BlasActor — full cuBLAS surface (Phase 1 cuBLAS slice).

Wraps a [cudarc::cublas::CudaBlas] handle, performs cuBLAS L1/L2/ L3 ops on its assigned stream, and returns completion via the configured CompletionStrategy (§3.2 stateless-handle archetype + §5.10 callback wiring).

Sub-modules:

  • gemm — typed Gemm<T> for f32/f64/f16/bf16 (cudarc safe layer) and the legacy SgemmRequest adapter that routes through Gemm<f32> for back-compat.
  • gemm_strided_batched — strided-batched gemm via cudarc’s safe layer for f32/f64/f16/bf16; can drop to crate::sys::cublas::gemm_strided_batched_ex if more dtypes are needed in a follow-up.
  • l1 — axpy / dot / nrm2 / scal / asum / iamax / iamin / copy / swap / rot via the cuBLAS ex-suffix entry points.
  • l2 — gemv / ger via cudarc’s Gemv<T> and the local cublasGemv_v2 / cublasGer_v2 wrappers.
  • l3 — geam / syrk / trsm via the local cublasSgeam / cublasSsyrk_v2 / cublasStrsm_v2 wrappers (and dgeam/dsyrk/ dtrsm).
  • scaling — fp8 scaling-factor helpers (per-tensor / per-row), stubbed under the cublas-fp8 feature for use by cublasGemmEx on Hopper+.

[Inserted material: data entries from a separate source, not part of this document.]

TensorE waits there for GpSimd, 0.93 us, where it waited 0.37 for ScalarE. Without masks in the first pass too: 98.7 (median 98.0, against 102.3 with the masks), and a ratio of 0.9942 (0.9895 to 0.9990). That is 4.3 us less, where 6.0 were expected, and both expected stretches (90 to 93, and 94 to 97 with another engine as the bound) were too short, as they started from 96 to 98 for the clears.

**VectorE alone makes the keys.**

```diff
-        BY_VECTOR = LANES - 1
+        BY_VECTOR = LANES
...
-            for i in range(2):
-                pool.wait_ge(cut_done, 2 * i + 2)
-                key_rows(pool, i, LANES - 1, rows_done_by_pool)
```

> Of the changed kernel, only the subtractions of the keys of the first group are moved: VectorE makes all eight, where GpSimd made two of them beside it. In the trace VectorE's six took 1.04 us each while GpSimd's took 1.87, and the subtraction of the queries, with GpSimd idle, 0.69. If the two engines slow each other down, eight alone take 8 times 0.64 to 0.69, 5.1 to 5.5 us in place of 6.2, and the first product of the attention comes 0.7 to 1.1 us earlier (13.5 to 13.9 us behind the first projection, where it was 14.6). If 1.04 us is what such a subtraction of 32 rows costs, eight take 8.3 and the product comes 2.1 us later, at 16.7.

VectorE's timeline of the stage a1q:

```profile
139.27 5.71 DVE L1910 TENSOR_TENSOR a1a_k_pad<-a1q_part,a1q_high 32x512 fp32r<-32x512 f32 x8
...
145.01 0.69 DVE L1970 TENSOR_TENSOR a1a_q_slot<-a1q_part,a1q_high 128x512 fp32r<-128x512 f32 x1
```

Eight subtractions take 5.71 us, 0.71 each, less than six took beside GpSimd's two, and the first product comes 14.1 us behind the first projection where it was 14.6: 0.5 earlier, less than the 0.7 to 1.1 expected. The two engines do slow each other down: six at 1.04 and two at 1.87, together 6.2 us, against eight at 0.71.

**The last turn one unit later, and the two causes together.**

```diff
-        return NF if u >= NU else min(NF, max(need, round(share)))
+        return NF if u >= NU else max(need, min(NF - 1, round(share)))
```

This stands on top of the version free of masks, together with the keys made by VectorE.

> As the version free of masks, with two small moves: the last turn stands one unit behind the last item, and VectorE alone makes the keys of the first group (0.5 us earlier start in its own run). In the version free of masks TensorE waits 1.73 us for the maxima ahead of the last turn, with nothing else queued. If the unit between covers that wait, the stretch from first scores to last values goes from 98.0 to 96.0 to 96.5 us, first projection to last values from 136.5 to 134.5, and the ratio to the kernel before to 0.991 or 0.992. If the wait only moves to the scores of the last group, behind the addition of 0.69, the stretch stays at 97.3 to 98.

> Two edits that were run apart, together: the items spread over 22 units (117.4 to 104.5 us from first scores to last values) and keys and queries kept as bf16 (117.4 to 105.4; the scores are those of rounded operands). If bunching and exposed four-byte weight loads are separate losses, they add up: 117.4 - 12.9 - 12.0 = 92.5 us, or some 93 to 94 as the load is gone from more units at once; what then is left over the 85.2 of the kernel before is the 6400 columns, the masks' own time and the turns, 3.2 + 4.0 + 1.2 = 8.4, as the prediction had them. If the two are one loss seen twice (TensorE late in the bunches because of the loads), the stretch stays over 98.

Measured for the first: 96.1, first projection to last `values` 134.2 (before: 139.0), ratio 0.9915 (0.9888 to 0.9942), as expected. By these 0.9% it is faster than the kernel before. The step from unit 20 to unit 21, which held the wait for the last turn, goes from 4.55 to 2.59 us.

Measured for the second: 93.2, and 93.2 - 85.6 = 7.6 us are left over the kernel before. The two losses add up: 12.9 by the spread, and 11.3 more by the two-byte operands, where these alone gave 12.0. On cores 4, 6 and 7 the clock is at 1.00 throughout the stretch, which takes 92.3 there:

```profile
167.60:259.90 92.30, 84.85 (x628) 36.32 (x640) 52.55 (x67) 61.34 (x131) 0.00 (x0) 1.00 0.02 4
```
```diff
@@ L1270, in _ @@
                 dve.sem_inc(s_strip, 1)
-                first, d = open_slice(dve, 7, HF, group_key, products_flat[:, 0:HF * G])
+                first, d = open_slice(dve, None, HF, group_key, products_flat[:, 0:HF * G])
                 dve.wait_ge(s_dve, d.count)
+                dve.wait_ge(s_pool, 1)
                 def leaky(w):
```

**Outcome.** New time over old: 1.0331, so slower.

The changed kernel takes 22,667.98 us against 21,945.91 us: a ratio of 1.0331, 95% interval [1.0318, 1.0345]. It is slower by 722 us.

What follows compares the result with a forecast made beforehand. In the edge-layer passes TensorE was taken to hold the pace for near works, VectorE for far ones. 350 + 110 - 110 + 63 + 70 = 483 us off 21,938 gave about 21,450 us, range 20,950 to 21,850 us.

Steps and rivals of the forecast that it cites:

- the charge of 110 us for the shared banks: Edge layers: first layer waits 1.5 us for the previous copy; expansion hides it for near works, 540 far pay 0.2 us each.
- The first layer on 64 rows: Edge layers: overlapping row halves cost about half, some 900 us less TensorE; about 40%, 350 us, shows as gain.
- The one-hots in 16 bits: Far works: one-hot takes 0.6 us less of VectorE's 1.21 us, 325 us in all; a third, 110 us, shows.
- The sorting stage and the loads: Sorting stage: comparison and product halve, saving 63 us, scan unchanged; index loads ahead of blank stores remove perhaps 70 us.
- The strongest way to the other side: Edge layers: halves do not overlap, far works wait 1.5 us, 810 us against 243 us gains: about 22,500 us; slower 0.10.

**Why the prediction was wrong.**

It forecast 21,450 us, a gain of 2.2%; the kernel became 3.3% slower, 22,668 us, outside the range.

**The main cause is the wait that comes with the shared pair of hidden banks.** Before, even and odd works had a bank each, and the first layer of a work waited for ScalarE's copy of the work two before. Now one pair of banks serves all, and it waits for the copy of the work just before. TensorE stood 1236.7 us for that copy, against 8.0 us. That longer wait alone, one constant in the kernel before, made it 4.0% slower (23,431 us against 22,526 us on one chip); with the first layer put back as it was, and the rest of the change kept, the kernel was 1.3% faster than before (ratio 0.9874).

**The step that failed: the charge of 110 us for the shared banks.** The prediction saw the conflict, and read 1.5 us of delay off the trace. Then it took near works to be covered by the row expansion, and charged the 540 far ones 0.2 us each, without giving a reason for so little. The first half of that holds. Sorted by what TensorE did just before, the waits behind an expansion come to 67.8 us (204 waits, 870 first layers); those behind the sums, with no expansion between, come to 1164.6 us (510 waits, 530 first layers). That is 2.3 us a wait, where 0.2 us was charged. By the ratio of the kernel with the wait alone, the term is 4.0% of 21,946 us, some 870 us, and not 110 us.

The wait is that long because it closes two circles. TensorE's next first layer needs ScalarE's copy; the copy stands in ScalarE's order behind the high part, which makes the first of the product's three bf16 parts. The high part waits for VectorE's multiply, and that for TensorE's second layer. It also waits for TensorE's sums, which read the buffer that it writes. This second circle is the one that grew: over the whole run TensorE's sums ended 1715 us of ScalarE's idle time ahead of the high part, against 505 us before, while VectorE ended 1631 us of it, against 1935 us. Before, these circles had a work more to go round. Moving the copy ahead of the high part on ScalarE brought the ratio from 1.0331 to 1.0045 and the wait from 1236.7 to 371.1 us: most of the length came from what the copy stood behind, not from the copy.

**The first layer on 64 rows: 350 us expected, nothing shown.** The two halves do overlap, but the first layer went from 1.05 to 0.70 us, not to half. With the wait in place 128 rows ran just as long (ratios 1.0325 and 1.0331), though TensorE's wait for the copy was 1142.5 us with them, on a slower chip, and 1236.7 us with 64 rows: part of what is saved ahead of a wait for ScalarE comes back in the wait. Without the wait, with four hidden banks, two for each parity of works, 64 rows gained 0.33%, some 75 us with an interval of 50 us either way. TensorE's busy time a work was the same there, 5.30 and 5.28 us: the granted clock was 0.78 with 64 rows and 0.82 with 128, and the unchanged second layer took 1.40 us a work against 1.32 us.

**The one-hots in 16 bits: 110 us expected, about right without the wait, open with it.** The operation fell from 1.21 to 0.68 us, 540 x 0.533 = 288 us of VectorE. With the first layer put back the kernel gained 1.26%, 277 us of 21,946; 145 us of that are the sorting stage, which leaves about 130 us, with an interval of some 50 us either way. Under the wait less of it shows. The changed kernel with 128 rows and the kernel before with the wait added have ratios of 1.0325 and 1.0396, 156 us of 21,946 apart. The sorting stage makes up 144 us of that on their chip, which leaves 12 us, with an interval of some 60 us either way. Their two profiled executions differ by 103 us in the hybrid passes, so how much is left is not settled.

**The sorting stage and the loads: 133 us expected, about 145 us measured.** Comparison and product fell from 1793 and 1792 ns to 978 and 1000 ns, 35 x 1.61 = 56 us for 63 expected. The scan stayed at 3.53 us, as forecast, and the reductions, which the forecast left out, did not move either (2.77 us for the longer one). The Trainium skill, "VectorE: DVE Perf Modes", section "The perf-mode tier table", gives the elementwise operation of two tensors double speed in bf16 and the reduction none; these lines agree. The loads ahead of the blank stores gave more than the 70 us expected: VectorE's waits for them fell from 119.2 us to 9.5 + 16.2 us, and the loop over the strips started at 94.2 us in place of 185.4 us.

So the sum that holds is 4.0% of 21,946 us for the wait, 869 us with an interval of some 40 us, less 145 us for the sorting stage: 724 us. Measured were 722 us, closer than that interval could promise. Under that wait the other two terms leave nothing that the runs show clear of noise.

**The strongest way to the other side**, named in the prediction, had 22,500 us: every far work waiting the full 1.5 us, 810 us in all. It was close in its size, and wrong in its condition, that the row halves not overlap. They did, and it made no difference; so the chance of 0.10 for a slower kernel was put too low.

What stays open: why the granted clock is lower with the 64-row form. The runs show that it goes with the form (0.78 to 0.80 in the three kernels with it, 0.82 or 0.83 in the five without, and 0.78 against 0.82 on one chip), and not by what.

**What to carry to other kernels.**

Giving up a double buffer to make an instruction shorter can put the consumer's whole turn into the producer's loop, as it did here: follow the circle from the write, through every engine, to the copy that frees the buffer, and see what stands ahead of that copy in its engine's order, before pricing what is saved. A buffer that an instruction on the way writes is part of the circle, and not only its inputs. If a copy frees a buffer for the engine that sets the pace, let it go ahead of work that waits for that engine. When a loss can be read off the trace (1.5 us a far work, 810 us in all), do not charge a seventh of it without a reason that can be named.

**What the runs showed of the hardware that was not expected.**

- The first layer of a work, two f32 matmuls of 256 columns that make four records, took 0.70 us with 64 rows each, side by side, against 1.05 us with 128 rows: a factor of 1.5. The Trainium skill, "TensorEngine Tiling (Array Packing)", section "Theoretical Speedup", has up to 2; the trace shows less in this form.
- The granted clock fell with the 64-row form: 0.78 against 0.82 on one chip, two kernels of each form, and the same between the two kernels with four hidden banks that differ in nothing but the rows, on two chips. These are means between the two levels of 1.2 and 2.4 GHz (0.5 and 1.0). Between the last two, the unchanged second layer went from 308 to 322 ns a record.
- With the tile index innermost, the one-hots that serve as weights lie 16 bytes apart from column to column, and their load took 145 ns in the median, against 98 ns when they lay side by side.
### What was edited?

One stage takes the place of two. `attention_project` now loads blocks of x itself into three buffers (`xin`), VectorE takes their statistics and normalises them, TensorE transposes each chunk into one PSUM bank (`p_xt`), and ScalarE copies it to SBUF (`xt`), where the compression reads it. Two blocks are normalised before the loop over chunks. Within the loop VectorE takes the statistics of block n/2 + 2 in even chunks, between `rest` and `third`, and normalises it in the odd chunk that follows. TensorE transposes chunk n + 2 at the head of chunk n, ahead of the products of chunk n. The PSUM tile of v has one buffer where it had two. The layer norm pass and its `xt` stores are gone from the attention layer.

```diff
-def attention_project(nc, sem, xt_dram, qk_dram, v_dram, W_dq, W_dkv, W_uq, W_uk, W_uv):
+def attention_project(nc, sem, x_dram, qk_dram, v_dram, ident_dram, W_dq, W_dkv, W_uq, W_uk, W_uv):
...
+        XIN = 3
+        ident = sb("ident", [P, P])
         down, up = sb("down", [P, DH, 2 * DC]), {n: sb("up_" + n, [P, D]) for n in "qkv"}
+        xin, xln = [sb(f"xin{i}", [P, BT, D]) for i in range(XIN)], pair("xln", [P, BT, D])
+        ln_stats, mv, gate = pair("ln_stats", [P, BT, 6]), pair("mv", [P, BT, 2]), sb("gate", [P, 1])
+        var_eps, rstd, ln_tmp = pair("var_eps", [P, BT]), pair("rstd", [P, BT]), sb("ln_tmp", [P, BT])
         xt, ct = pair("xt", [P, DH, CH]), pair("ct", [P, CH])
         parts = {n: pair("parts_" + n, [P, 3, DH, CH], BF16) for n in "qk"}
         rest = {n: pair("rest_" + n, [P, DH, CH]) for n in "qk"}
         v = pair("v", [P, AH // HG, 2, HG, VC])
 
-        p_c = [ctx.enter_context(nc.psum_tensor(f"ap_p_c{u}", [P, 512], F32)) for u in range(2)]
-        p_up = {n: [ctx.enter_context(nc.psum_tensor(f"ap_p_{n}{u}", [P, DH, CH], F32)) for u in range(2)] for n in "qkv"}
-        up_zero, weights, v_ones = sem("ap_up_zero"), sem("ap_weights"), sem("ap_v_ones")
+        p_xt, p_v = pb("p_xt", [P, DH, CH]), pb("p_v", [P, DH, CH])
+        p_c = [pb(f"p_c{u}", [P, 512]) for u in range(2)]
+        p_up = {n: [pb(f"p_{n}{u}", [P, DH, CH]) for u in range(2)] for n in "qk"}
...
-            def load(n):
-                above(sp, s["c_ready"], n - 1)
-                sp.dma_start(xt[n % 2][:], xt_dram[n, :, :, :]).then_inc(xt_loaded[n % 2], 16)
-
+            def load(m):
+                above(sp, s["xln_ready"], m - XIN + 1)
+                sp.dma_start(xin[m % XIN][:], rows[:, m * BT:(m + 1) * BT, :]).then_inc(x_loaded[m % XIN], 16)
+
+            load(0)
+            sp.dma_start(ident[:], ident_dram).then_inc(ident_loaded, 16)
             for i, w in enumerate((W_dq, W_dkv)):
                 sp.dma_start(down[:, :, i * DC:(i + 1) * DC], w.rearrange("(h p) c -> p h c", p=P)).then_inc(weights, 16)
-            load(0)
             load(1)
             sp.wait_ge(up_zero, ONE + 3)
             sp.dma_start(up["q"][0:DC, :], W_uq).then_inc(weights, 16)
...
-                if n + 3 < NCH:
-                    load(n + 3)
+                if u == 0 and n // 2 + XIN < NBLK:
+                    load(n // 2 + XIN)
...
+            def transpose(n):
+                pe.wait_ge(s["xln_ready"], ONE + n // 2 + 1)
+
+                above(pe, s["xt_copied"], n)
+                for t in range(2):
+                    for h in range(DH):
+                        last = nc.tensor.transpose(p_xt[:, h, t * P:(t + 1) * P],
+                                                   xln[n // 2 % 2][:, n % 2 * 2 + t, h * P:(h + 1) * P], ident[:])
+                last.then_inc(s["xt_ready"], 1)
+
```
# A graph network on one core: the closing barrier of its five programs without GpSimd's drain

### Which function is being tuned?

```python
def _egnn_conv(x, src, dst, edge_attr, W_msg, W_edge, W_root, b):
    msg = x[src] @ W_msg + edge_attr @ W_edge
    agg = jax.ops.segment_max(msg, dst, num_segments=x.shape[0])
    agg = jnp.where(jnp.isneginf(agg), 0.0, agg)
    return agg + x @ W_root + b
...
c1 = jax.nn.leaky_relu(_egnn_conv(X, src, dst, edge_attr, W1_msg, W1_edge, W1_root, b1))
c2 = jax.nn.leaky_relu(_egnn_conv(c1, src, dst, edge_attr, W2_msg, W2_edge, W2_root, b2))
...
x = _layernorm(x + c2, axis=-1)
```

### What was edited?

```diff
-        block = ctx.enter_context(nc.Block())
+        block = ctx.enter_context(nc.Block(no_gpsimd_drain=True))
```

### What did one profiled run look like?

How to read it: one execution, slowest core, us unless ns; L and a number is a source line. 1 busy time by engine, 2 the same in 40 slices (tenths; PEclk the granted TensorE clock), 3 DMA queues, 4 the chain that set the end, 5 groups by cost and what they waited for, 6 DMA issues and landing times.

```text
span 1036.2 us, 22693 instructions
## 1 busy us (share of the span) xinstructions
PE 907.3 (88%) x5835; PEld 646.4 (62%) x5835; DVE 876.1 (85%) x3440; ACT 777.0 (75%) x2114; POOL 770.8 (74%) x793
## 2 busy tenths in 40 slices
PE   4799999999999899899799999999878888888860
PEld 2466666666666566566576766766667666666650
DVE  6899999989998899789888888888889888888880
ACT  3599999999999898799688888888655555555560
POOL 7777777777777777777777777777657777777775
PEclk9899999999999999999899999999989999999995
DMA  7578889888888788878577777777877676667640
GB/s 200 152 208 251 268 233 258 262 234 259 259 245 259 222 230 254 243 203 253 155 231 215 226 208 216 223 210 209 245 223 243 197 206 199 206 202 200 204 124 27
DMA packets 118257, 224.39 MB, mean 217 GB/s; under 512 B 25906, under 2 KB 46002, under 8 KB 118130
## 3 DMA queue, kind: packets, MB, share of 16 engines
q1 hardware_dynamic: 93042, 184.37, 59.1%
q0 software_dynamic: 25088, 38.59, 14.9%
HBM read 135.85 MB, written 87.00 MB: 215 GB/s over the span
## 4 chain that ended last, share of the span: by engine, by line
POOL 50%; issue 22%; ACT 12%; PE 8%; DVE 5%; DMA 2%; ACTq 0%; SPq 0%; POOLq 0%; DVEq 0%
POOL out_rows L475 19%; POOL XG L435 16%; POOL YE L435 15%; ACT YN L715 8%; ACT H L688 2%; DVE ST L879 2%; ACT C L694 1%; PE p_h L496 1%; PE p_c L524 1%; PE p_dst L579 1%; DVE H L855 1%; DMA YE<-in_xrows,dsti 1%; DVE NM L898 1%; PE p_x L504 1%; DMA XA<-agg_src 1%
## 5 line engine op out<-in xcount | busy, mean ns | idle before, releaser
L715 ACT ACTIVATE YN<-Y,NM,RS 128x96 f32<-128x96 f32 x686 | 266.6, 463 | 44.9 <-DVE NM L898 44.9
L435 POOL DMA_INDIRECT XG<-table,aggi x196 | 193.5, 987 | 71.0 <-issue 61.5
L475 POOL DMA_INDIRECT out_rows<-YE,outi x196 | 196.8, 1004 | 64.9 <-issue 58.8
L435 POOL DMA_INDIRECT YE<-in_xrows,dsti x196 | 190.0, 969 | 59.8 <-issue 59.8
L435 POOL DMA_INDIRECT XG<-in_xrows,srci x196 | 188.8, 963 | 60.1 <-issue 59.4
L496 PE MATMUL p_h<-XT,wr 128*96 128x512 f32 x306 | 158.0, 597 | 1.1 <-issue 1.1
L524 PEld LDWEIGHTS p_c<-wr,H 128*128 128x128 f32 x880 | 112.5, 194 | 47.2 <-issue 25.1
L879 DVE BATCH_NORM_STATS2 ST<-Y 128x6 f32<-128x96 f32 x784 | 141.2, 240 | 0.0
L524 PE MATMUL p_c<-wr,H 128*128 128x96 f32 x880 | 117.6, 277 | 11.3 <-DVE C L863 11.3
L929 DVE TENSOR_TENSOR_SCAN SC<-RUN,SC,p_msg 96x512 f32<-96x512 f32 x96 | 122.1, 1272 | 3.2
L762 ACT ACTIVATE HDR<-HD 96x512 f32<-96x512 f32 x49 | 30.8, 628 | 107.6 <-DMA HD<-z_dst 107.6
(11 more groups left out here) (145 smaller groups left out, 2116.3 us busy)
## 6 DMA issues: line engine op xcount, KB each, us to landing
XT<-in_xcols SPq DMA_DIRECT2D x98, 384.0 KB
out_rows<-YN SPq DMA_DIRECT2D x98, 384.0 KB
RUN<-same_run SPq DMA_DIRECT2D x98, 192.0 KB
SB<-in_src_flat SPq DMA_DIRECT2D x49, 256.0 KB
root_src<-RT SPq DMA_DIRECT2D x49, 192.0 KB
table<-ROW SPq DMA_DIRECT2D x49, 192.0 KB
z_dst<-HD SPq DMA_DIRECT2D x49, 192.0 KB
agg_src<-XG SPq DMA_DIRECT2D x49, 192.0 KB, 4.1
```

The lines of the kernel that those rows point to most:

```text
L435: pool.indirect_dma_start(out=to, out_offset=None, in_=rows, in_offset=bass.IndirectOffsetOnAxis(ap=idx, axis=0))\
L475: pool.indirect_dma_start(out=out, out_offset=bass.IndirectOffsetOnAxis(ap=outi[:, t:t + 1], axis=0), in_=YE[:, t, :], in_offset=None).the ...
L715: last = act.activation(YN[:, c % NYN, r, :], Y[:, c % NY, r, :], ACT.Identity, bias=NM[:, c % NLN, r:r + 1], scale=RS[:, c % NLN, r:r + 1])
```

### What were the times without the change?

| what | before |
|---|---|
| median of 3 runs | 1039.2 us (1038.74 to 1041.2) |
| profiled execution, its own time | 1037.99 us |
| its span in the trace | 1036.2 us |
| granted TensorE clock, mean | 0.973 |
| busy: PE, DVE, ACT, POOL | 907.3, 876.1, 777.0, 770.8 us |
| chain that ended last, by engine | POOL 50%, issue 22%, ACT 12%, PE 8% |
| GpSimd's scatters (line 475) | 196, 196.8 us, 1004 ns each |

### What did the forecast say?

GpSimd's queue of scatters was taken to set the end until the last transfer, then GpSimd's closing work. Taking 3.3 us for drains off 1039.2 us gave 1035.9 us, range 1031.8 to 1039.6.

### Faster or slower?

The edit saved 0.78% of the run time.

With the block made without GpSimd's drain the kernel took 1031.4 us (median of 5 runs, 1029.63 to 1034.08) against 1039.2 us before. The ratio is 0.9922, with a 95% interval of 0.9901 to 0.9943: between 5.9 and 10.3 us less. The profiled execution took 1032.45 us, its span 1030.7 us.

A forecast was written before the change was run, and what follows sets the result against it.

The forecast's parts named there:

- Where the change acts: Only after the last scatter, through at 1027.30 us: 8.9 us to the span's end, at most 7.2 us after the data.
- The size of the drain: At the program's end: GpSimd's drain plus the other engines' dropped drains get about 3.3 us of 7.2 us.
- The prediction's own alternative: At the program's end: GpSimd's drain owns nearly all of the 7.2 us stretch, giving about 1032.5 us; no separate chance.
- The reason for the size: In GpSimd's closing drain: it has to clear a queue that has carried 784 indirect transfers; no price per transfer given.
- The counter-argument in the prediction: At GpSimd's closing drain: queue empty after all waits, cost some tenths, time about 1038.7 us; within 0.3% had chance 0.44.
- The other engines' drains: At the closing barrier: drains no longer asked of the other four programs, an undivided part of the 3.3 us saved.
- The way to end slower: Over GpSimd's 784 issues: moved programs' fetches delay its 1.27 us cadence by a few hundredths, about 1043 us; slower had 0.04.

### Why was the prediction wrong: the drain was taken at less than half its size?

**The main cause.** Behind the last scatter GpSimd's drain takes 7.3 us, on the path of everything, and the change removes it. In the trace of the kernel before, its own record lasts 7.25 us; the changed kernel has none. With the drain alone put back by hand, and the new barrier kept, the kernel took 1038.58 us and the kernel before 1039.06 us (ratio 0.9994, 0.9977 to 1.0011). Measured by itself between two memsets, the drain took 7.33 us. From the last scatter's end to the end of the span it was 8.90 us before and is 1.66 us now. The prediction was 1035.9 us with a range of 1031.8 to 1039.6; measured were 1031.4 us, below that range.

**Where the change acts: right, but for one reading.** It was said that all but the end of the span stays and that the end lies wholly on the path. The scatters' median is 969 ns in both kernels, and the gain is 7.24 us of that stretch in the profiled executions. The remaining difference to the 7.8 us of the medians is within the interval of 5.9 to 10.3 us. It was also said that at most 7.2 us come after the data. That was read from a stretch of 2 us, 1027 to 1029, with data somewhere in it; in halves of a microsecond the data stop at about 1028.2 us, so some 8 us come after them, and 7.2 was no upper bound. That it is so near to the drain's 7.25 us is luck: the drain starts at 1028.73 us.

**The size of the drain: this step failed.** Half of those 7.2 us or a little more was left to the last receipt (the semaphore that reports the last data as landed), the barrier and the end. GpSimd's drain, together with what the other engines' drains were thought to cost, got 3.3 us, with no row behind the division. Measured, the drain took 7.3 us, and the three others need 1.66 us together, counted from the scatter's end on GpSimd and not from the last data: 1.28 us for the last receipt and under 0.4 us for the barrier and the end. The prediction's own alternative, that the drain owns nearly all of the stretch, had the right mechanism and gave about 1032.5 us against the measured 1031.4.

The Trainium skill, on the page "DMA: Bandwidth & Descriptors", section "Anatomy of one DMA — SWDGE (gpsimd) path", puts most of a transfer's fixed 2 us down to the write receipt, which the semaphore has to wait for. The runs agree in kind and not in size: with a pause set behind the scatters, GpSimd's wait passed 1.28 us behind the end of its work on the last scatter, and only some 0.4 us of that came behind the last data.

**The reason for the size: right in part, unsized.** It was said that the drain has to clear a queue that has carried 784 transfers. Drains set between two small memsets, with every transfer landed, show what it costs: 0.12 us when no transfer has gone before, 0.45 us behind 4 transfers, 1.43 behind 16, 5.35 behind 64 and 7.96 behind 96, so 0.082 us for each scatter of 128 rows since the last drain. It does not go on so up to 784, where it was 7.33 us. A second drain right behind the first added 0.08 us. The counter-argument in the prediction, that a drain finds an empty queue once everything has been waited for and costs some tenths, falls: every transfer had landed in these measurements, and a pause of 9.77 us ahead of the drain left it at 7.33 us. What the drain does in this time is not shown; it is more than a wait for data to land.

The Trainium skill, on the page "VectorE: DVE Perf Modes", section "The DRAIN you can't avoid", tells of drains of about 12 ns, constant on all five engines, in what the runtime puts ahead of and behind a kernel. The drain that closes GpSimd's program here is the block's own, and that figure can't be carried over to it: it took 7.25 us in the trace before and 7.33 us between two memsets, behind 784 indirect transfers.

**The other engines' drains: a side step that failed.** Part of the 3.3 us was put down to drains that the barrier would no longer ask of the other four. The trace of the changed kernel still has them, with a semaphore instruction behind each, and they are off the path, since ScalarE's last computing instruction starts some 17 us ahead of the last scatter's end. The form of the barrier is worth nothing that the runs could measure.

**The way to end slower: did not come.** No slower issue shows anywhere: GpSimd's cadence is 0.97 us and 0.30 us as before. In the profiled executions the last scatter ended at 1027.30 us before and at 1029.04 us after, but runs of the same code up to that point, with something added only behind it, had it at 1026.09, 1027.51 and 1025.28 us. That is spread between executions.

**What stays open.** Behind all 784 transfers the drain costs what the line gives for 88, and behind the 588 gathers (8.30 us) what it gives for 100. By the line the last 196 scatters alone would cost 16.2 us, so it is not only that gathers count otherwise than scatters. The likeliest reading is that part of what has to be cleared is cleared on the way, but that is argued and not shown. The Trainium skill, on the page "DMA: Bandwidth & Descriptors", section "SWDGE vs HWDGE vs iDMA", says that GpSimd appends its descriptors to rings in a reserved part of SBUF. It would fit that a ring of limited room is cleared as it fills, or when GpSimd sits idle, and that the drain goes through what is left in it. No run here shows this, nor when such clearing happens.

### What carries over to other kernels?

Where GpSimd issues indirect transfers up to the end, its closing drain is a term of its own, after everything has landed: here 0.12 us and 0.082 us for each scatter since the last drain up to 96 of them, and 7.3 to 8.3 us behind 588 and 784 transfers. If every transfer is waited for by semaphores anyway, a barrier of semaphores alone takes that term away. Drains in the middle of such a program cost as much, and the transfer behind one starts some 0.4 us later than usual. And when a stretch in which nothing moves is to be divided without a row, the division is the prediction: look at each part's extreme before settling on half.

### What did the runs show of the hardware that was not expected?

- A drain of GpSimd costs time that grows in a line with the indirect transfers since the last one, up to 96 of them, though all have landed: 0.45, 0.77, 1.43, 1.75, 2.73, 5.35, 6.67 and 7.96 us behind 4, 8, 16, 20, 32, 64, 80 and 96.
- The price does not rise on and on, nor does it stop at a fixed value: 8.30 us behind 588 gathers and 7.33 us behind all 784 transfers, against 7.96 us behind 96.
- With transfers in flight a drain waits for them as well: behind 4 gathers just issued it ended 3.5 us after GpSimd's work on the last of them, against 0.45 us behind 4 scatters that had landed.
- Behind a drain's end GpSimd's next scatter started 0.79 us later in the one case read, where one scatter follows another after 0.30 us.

The mailbox is freed immediately after the kernel is enqueued — the actor never blocks on the GPU (§5.2). Reply delivery happens on the Tokio task spawned by crate::kernel::envelope::run_kernel.

Re-exports§

pub use gemm::GemmRequest;
pub use gemm_strided_batched::GemmStridedBatchedRequest;
pub use l1::AsumRequest;
pub use l1::AxpyRequest;
pub use l1::CopyRequest;
pub use l1::DotRequest;
pub use l1::IamaxRequest;
pub use l1::IaminRequest;
pub use l1::Nrm2Request;
pub use l1::RotRequest;
pub use l1::ScalRequest;
pub use l1::SwapRequest;
pub use l2::GemvRequest;
pub use l2::GerRequest;
pub use l3::GeamRequest;
pub use l3::SyrkRequest;
pub use l3::TrsmRequest;

Modules§

gemm
Typed GemmRequest<T> + GemmDispatch impls.
gemm_strided_batched
Typed GemmStridedBatchedRequest<T> + GemmStridedBatchedDispatch impls.
l1
Typed L1 ops: axpy, dot, nrm2, scal, asum, iamax, iamin, copy, swap, rot.
l2
Typed L2 ops: gemv, ger.
l3
Typed L3 ops other than gemm: geam (matrix add/scale), syrk (symmetric rank-k update), trsm (triangular solve).
scaling
fp8 scaling-factor helpers.

Structs§

BlasActor
Two-track construction: a real cuBLAS-backed actor (props), and a mock variant used by examples/echo_no_gpu and unit tests where no GPU is present.

Enums§

BlasMsg
Public messages for BlasActor. Each variant boxes a typed dispatcher trait object so the dtype dimension travels through the box without forcing an N-fold mailbox explosion.